Here's the full pattern using sentence-transformers and a cross-encoder model:

from sentence_transformers import CrossEncoder
import numpy as np
 
# Load a cross-encoder model (runs locally, no API needed)
reranker = CrossEncoder("cross-encoder/ms-marco-MiniLM-L-6-v2")
 
def retrieve_and_rerank(query: str, vector_store, top_k: int = 5):
    # Step 1: Bi-encoder retrieval (fast, broad)
    candidates = vector_store.similarity_search(query, k=20)
 
    # Step 2: Cross-encoder reranking (accurate, narrow)
    pairs = [[query, doc.page_content] for doc in candidates]
    scores = reranker.predict(pairs)
 
    # Step 3: Return top-k by cross-encoder score
    ranked_indices = np.argsort(scores)[::-1][:top_k]
    return [candidates[i] for i in ranked_indices]

That's it. The ms-marco-MiniLM-L-6-v2 model is small, fast, and works surprisingly well for general-purpose reranking.

If you prefer an API-based approach, Cohere's Rerank endpoint is even simpler:

import cohere
 
co = cohere.Client("your-api-key")
 
def rerank_with_cohere(query: str, documents: list[str], top_k: int = 5):
    results = co.rerank(
        query=query,
        documents=documents,
        top_n=top_k,
        model="rerank-english-v3.0",
    )
    return [documents[r.index] for r in results.results]

Either way, you're adding roughly 10-50ms of latency per query. For the accuracy gain, that's nothing.

Before and After

Here's a real example from a codebase Q&A system I built. The query was: "How do I configure retry logic for failed API calls?"

Top 5 without reranking:

  1. "API client initialization and base URL configuration"
  2. "List of supported API endpoints"
  3. "Error codes and their meanings"
  4. "Rate limiting and quota management"
  5. "Logging configuration for HTTP requests"

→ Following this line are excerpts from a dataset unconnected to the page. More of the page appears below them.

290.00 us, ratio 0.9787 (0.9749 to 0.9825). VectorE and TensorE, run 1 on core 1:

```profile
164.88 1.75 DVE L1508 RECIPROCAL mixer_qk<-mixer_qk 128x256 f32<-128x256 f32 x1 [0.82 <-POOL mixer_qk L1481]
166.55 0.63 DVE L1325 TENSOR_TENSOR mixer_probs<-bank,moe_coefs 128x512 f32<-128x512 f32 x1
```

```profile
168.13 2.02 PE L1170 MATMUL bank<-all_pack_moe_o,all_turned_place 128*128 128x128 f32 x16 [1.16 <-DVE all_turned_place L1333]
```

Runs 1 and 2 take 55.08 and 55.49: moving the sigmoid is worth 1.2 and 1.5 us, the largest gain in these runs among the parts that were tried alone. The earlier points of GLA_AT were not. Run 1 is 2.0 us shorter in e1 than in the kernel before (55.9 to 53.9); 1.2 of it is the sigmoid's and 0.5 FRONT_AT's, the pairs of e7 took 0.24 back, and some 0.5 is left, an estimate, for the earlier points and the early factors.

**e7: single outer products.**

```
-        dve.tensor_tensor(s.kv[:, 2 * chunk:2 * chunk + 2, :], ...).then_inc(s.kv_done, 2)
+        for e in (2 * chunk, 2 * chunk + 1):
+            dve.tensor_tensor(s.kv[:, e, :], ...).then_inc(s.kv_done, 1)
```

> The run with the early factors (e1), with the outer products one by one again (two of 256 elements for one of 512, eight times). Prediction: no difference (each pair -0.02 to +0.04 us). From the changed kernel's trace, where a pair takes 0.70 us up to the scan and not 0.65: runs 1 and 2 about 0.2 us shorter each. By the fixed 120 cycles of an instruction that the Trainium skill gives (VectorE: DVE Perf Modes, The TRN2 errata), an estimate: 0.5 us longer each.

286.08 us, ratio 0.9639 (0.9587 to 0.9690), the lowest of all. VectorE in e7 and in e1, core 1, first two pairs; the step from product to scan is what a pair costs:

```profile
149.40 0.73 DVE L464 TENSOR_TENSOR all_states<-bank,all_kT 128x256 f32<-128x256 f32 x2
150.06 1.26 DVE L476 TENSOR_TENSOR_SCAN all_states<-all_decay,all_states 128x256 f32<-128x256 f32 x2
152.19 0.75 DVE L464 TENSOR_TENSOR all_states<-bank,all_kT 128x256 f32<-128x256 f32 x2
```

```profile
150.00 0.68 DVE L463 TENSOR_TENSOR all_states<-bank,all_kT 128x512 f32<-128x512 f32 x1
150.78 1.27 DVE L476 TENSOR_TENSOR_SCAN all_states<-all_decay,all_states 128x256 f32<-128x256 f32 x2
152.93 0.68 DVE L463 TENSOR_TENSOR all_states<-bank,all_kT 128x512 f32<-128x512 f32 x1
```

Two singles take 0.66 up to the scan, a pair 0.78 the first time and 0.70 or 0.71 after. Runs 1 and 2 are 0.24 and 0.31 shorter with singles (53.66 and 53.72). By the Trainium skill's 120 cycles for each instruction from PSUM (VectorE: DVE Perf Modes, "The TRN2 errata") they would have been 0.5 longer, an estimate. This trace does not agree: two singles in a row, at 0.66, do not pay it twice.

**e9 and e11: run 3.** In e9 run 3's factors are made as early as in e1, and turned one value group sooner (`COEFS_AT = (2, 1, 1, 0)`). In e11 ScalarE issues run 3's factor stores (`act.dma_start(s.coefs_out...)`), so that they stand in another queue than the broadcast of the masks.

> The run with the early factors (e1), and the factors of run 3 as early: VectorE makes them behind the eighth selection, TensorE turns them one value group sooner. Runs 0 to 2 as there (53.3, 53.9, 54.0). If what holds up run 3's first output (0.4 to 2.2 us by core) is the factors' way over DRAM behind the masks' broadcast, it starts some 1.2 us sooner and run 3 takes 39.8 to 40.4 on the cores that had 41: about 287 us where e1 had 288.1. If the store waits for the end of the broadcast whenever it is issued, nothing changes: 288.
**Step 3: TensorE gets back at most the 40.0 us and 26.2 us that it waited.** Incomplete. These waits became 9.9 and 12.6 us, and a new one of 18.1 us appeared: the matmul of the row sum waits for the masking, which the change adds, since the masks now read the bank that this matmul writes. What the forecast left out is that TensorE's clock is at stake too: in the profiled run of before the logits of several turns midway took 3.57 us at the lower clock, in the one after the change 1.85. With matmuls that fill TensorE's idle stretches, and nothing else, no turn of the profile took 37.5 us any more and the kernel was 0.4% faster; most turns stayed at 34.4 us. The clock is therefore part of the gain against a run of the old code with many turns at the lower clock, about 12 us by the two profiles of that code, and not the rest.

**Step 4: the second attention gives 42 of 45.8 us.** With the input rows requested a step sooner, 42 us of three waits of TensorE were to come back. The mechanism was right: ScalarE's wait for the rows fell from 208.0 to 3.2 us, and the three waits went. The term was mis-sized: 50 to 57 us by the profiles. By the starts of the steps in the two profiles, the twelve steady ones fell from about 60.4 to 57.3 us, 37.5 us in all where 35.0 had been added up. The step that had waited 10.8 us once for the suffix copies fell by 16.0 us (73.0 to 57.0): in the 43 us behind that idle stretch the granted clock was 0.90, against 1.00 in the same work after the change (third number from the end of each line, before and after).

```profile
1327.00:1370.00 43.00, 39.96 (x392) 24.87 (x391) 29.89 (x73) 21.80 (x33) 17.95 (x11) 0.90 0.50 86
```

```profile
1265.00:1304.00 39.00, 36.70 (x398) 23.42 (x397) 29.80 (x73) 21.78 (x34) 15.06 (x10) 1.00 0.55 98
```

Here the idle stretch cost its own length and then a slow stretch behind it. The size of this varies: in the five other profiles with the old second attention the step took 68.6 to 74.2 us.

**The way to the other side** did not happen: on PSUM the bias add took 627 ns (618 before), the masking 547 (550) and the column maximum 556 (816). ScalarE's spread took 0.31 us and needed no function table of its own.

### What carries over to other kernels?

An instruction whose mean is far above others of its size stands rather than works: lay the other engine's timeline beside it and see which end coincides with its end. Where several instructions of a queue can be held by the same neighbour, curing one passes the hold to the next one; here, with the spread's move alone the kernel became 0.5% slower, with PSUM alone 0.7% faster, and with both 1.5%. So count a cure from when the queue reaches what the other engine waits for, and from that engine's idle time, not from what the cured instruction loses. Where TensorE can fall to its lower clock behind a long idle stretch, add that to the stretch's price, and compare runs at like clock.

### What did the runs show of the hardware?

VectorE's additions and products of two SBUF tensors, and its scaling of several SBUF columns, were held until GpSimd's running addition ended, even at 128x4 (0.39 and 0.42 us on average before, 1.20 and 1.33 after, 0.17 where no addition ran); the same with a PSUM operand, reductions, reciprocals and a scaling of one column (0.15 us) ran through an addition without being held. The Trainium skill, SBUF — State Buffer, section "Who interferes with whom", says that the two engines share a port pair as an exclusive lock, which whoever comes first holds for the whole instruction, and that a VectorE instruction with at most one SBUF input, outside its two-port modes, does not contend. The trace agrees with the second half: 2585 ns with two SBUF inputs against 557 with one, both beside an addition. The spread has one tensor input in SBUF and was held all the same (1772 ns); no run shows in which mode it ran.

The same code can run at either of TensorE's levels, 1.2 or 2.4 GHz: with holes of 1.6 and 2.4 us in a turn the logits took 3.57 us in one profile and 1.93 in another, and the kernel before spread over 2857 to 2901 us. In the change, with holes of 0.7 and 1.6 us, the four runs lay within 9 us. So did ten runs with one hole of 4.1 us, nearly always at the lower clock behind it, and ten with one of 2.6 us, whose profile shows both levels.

All topically related to APIs. None of them actually about retry logic.

Top 5 with cross-encoder reranking:

  1. "Retry configuration: exponential backoff and max attempts"
  2. "Error codes and their meanings"
  3. "Circuit breaker pattern for external service calls"
  4. "Timeout settings for HTTP client"
  5. "Rate limiting and quota management"

The chunk about retry configuration was buried at position 14 in the original retrieval. The cross-encoder pulled it to position 1. That single reordering is the difference between a correct answer and a hallucinated one.

When to Use This

Always. I'm only half joking. If your RAG system returns more than 3 chunks to the LLM, you should be reranking. The cost is minimal: a small model that adds a few milliseconds of latency. The benefit is that your LLM gets better context, which means better answers, which means fewer hallucinations.

The only case where you might skip it is if you're doing simple keyword-style lookups where the top result from vector search is almost always correct. For queries that mix exact terms with semantic intent, consider pairing reranking with hybrid search to get the best of both worlds. For anything involving nuanced questions over complex documents, reranking is the move.

20 lines of code, 10-50ms added latency, dramatically better answers. Best trade-off in RAG engineering. If you want the LLM to return answers in a consistent format after reranking, look into structured output with JSON mode to enforce a schema on the generation step.